I said I was uneasy.. but I feel a bit better now. Not 100% but at least 95% confident that the playing field is levelling... it's like pulling teeth, without anaesthetic.
I'm not saying Rasmussen is guilty, or Vinokourov, or even Landis for that matter. I'm not saying that at all.
What I am saying is that I'm pleased to see tough, consistent action taken - finally - when things are not as they should be. The waters are murky. It doesn't look right when riders perform 'out of their skin', especially so when past performances don't stack up against current heroics. Let alone when they are surrounded by the rumours and innuendo that attach to these people. Anyone can see it, feel it, smell it. It's one thing to be a champion, another to be deceitful or just unhelpful.

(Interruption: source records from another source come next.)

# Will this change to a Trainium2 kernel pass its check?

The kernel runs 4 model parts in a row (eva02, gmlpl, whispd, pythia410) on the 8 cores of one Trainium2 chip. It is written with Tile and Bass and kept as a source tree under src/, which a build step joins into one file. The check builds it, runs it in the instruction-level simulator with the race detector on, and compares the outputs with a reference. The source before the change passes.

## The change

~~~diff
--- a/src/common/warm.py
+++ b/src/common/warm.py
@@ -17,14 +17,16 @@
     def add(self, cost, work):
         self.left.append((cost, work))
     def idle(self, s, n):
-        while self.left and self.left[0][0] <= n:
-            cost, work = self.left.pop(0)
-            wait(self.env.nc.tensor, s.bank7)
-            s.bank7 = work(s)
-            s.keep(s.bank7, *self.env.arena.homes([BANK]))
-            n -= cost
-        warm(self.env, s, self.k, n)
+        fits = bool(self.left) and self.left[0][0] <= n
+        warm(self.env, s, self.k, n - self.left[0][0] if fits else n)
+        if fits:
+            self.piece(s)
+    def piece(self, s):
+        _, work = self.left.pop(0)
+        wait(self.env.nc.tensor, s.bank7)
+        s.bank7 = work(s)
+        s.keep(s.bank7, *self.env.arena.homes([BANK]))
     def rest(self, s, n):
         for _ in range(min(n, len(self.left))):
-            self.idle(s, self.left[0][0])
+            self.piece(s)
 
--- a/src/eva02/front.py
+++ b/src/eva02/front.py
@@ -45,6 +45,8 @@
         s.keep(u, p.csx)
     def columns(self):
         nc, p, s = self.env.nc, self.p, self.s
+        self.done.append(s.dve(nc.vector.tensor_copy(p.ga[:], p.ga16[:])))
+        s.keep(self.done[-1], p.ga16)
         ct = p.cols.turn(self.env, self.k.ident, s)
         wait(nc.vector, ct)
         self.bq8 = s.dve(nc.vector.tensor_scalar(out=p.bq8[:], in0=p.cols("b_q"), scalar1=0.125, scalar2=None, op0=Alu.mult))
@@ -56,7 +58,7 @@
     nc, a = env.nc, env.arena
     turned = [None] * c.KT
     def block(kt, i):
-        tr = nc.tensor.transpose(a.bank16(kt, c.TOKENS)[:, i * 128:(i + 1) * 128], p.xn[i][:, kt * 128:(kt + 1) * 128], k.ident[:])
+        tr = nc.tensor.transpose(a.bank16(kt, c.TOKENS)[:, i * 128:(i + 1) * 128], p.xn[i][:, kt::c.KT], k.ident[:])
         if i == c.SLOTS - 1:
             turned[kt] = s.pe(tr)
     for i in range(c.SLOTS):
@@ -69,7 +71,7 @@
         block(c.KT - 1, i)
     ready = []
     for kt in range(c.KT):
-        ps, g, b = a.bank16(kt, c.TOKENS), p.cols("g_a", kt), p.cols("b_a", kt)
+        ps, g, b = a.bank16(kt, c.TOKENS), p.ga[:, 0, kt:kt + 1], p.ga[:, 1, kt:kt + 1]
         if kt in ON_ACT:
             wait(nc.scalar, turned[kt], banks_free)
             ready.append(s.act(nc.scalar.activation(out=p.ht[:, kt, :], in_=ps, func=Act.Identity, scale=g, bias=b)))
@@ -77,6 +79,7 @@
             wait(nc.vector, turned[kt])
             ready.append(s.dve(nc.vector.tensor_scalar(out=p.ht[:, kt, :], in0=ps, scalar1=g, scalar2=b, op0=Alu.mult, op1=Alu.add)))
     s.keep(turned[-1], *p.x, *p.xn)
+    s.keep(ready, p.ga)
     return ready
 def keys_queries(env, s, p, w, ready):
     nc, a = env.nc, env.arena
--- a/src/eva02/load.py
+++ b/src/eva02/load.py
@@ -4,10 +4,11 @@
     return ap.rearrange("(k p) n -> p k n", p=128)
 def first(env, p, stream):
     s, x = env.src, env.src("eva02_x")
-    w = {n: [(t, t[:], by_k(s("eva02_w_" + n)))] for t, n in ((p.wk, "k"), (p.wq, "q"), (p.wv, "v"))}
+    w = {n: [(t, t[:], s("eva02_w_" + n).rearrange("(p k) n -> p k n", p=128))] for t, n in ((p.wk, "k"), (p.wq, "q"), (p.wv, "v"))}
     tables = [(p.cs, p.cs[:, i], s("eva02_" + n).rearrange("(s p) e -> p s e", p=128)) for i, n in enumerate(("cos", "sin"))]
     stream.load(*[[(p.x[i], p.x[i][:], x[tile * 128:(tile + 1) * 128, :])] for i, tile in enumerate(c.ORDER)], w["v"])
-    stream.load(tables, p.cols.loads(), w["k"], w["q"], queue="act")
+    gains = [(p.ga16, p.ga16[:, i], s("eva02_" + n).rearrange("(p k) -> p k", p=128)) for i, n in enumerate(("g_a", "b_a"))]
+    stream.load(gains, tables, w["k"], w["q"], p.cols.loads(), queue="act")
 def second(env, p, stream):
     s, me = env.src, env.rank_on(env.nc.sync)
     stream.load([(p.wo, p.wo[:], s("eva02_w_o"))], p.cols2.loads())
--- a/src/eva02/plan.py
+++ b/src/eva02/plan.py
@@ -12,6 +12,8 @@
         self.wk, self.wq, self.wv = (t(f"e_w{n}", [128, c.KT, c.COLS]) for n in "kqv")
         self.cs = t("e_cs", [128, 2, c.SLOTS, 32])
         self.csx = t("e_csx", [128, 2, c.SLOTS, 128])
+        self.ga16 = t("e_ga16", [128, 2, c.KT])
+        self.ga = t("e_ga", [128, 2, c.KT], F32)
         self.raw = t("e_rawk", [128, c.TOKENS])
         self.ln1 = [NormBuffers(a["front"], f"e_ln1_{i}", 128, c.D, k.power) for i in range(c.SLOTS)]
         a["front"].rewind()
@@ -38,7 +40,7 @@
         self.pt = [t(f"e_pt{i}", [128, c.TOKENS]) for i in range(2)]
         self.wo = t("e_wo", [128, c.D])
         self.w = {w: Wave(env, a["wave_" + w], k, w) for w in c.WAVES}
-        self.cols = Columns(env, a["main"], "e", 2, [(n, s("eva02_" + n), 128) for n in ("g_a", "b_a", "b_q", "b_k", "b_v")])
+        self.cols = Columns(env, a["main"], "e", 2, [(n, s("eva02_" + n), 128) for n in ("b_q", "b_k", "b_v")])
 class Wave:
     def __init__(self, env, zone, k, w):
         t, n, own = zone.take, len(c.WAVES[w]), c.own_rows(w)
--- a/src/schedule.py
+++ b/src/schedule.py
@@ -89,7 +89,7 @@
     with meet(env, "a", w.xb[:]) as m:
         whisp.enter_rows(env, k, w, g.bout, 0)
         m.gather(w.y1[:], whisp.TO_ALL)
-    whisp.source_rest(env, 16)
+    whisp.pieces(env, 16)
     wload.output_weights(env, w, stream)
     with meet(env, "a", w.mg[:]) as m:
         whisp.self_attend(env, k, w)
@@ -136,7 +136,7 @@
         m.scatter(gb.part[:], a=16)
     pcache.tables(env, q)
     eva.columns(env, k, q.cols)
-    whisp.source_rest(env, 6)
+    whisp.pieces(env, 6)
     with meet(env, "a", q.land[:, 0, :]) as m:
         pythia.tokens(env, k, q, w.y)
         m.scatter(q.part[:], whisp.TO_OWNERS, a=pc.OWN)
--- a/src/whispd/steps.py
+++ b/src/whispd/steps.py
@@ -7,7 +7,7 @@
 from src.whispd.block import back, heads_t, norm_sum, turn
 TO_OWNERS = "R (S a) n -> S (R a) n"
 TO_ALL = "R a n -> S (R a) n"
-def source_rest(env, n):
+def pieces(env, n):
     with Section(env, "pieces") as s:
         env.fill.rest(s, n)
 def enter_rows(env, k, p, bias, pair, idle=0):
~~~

When lack of cooperation or openness clouds an issue we naturally smell a rat, and in this case we finally have rat catchers who mean business. This sort of open, clear and decisive action - at any immediate cost to the team, the race or to the sport itself - should happen in all sports, or not at all. Either legalise and control the doping or cut it out. At this level of importance, where people are influenced to do things that may compromise their health or longevity, where people are deceitful and manipulative and their objectives unspoken, everyone suffers. The cheater and the cheated. And the manipulators and profiteers who lurk unseen behind the cheats should suffer the consequences, too.